Management remained reluctant to provide any real guidance for the full year as the magnitude and duration of at-home food demand remains highly uncertain. That said, GIS noted that due to first half adjusted operating profit margin results exceeding expectations, they now expect the full year fiscal 2021 adjusted operating margin to be in line to better than the previous year. Previously they were looking for the adjusted margin to be in line with the year-ago period. While the margin exceeded expectations, we do note that it was down 10 bp year-over-year in the quarter, to 18.3%, reflecting increased SG&A expenses associated with media investments. For fiscal 2020, the adjusted operating margin was 17.3%. Comparisons are expected to get harder in the second have of fiscal year 2021 likely underscoring management’s reluctance to provide any real guidance for the year.
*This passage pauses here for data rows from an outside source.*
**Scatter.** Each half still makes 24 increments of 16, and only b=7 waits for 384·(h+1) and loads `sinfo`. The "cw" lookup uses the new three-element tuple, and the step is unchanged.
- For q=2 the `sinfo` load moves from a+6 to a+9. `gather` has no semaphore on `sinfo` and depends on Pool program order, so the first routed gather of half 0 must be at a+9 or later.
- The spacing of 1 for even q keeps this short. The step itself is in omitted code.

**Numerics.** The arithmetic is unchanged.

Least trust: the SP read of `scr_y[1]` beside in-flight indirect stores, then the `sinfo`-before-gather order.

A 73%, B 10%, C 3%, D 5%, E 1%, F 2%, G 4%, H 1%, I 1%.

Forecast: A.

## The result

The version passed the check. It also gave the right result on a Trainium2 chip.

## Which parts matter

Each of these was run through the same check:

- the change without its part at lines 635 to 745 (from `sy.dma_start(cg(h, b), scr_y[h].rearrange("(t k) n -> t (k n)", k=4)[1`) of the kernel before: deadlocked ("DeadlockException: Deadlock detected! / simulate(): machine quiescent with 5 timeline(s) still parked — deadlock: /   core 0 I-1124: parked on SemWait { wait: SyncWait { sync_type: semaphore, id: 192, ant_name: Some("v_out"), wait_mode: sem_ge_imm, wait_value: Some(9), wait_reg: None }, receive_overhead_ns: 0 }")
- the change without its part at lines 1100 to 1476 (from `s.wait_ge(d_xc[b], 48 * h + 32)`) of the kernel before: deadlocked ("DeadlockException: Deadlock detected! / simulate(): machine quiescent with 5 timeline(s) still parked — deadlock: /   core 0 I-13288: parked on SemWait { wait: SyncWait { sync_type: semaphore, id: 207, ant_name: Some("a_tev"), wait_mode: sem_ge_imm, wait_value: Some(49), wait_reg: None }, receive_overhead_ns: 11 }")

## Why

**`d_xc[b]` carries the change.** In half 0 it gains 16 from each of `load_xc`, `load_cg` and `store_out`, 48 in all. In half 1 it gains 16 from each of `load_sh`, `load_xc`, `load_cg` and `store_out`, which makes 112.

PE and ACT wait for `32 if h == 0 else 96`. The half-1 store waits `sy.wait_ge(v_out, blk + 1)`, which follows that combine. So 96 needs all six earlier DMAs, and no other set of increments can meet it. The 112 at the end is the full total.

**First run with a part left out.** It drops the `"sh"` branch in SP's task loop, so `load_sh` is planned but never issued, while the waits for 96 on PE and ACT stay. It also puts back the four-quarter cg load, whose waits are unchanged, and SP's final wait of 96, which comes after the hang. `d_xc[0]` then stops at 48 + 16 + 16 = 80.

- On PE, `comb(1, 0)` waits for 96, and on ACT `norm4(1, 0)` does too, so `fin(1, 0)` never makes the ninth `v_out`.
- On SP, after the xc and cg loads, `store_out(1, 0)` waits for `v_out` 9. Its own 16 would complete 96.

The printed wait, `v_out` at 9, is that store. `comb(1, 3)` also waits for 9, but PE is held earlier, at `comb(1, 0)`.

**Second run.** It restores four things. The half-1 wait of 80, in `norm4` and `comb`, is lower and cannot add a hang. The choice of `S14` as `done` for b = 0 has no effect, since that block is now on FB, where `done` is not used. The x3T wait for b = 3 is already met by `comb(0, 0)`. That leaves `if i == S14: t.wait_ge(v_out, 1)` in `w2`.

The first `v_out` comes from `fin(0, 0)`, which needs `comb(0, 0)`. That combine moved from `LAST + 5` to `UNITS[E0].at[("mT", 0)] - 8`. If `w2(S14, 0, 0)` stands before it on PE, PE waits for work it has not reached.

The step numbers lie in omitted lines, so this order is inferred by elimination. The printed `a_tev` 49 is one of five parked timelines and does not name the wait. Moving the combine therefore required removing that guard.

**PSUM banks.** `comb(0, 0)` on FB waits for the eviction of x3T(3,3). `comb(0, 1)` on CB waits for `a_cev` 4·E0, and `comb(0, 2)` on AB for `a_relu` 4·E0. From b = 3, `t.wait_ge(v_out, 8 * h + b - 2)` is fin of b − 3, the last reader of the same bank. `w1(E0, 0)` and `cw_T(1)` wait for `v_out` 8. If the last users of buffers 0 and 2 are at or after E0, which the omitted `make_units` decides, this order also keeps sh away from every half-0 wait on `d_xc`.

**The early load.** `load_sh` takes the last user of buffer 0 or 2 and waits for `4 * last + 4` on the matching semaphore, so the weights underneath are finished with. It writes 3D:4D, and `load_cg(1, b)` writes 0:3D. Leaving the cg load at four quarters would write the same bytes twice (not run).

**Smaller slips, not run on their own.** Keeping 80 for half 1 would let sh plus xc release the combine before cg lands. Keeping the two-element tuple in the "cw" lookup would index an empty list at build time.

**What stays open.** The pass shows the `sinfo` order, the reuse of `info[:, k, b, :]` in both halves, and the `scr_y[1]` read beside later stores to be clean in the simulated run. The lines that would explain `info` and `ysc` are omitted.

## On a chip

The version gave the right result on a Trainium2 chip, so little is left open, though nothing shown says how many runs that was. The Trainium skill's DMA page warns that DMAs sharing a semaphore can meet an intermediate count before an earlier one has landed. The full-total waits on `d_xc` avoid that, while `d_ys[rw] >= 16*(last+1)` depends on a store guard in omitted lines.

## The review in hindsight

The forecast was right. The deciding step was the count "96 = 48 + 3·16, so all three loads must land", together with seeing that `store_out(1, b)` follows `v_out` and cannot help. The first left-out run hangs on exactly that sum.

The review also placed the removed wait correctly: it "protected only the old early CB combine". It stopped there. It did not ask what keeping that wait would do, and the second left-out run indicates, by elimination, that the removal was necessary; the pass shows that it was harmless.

Creating Value for Shareholders
GIS is now below their leverage target of 3.0x as net debt/EBITDA stands at 2.9x. Management noted on the earnings call that with their deleveraging efforts essentially done and the fact that they have already increased the dividend 4% this year, they have other triggers to pull to create value for shareholders. While M&A is a constant theme in the packaged food space, management discussed looking for bolt-on acquisitions that could help reshape their portfolio as one option to create value. If no smaller acquisitions that are accretive can be found, they believe they are in a good position to buy back shares. The company did not provide a specific amount as to how much share repurchase authorization was left under its current buyback program but noted it was a “fair amount”. That said, there are zero hurdles for GIS to resume repurchases and they do not need to wait for the pandemic to be over to do so.
Fitch May Keep Outlook Negative
While both Moody’s and S&P have stable outlooks on GIS’ mid-BBB ratings, Fitch still maintains a negative outlook, which reflects the possibility that gross leverage would remain above 3.5x in fiscal 2021. Fitch noted that in order to revise the outlook to stable, GIS would need to reduce gross leverage to the 3.5x level in fiscal 2021. While GIS’ leverage target is on a net basis, their gross leverage now stands at 3.6x, which is actually up a tick from last quarter. The seven tick differential between gross and net leverage reflects the company’s large cash position which stood at roughly $2.6 billion at the end of the quarter. Unless a substantial amount of that cash is used to reduce upcoming debt maturities in calendar 2021, Fitch may look to keep the outlook on negative.